Red Ridinghood totes

It’s Little Red Ridinghood! With her little red cape and her basket with goodies for Grandma. But why she’s got ‘ears’ I really don’t know. Maybe there’s a bit of a wolf in her too? ;-)

She looks a bit uncertain, but I guess that’s only natural if you’re about to walk through a wood with a wolf in it!

The process of the particular drawing that ended up as a gocco print.

I’ve been wanting to do a ‘character’ print (instead of the floral or leafy things that I would normally gravitate towards) to challenge myself a bit and to try something new. But new can be (or atleast feel) difficult, hence the challenge.

It is so easy to do something that is familiar and “easy”, switch on the autopilot so to speak. I don’t often draw people or (cartoon) characters. I feel uncomfortable drawing humans because there is a certain expectation to make it look human. If that makes sense?

And so I often resort to drawing very simplified people, stick people, really, although maybe with a bit more flesh on them. But it feels like my lack of human skills (he he) holds me back from reaching A Result. Of course, it doesn’t help when I don’t know exactly what I’m looking for.

But I guess that’s okay. I think sometimes not knowing can help you too, because then you are free to explore, to take whatever idea you stumble upon and run with it or discard it or just take a tiny detail from it.

At first, my doodles were going nowhere. Not very good. Not very happy with them. On the verge of throwing in the towel. But then it dawned on me that I did have have a basic idea. Because I had this vision of red print on fabric, I wanted to make a Red Ridinghood character. So I wrote down a ‘check list’ of things I associate with her.

And then I just got to work. Doodling, trying to incorporate those characteristics, but still nothing… Then, after looking at my inspiration board at a postcard I made a couple of years ago, I was inspired to go back to a previous page (the second from the top in this post) and take those ‘ears’ – not sure why, but that’s Inspiration for ya!

And in this case I actually felt that… well, whatever it is. When things come together like they couldn’t be any different. I was also struck by how much this felt like a Process. There may have been a few side steps, but there was definitely a Progression. But only because I kept at it.

And here she is. My Little Red Ridinghood. I am so pleased with her, so cute, exactly what I wanted, except I didn’t know it. And even dearer to me because of the thoughts she inspired.

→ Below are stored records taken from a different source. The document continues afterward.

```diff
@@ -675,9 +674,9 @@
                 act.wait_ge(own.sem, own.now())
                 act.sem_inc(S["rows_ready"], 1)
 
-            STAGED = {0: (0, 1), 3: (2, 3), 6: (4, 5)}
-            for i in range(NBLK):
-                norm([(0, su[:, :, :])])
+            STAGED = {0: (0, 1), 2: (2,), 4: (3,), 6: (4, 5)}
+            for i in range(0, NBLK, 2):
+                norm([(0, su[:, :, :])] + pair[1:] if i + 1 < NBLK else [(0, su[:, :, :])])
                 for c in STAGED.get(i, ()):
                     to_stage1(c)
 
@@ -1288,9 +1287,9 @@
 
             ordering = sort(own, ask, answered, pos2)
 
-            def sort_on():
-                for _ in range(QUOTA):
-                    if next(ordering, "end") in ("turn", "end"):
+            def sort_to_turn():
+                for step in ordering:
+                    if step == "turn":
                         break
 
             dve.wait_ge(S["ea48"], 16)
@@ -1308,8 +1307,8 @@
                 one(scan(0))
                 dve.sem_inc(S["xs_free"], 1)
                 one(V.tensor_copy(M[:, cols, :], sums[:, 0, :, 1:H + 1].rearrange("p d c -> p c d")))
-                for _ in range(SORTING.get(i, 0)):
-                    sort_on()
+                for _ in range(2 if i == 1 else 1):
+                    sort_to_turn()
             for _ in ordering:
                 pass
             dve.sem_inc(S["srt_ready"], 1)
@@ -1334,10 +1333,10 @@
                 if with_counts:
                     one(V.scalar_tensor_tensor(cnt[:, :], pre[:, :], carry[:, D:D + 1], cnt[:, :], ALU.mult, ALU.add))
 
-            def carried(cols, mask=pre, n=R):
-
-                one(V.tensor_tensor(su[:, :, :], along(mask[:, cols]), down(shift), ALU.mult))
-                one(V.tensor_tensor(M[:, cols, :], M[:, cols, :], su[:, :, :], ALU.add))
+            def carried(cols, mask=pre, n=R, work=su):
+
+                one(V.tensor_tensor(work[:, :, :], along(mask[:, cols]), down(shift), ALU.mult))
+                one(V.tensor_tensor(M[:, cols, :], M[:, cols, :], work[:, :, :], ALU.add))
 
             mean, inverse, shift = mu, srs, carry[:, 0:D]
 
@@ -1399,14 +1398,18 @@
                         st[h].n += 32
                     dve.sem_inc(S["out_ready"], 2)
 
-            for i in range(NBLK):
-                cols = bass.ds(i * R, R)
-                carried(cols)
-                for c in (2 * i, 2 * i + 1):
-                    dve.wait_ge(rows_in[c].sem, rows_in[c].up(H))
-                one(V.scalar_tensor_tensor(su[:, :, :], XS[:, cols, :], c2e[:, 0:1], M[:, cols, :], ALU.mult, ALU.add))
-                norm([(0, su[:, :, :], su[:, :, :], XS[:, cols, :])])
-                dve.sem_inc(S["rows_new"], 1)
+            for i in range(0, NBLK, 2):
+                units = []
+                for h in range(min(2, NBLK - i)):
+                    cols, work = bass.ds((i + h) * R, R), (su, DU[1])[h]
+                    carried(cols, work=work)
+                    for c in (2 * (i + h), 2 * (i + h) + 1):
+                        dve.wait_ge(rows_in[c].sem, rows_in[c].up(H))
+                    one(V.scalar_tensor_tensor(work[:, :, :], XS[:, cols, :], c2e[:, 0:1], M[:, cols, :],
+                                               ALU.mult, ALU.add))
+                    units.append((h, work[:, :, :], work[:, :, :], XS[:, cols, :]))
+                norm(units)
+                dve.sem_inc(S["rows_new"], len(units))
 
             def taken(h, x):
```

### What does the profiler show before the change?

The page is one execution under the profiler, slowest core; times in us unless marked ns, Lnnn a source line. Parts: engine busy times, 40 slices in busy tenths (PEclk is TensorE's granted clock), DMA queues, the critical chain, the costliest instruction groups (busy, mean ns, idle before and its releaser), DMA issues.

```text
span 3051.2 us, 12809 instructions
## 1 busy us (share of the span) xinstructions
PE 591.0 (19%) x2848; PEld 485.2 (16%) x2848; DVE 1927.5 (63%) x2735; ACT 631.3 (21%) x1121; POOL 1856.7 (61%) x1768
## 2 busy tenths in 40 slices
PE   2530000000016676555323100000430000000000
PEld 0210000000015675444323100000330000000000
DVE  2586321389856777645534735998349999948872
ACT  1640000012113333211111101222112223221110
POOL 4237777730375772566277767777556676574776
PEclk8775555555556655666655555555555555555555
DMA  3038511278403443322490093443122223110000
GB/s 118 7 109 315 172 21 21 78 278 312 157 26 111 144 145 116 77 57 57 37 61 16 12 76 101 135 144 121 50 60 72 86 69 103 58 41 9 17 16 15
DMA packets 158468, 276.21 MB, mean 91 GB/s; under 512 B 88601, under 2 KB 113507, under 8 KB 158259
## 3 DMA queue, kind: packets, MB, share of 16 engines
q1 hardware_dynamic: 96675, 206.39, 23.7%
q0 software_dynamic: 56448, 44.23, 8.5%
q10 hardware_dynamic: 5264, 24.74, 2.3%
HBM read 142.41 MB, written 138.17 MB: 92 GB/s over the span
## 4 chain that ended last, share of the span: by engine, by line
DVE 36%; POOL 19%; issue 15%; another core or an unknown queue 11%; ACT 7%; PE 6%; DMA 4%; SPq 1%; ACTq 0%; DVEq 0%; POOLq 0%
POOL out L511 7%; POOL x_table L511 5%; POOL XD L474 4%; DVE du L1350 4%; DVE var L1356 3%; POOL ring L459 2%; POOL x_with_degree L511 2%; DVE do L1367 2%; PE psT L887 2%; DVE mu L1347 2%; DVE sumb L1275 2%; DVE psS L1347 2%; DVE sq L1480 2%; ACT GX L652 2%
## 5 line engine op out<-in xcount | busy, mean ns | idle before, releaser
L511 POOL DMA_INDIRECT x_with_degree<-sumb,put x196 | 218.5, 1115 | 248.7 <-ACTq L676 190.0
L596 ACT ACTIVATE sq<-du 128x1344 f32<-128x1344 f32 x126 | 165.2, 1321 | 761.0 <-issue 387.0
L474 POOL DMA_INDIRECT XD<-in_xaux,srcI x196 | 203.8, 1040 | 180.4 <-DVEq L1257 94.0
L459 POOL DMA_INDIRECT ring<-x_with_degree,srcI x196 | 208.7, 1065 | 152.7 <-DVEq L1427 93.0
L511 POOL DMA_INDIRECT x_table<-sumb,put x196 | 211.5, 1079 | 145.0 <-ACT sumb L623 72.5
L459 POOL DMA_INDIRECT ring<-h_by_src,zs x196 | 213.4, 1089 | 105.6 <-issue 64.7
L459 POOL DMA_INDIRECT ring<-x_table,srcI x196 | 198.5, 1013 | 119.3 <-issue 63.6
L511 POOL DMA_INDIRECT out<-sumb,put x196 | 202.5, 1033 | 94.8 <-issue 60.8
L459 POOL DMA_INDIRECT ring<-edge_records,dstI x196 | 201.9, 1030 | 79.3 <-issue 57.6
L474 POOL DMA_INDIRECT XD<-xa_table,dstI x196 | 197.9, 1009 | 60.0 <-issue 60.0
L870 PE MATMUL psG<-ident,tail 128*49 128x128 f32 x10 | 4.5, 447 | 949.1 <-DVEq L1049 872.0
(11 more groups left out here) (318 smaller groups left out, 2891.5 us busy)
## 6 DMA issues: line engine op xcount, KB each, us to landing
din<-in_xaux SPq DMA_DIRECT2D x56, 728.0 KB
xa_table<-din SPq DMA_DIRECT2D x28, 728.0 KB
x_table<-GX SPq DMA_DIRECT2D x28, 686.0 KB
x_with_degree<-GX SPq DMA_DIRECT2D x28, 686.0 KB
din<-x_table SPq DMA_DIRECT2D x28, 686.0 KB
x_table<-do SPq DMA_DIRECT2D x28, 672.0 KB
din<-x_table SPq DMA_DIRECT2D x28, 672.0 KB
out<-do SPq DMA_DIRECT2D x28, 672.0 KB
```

I think that in any creative undertaking it is important to remember that things aren’t always easy. In fact, usually they are not easy, you have to go through 10, maybe 100 or 1,000 drawings (or whatever it is you make or do) to get to one that is good. To make sure I remember this for next time I feel stuck or unhappy with what I’m doing, I wrote this in my sketchbook next to miss Ridinghood: “You rarely get things right in the first shot.”

And that’s not a negative thing. It’s just a fact. Like, most people have to practice a few times before they can drive a car, right? So it is important to keep at it, to work on your skills. Whether you (think you) have them or not. Everyone is creative, we just have to make sure we don’t let ourselves get bogged down by not getting it right in the first attempt.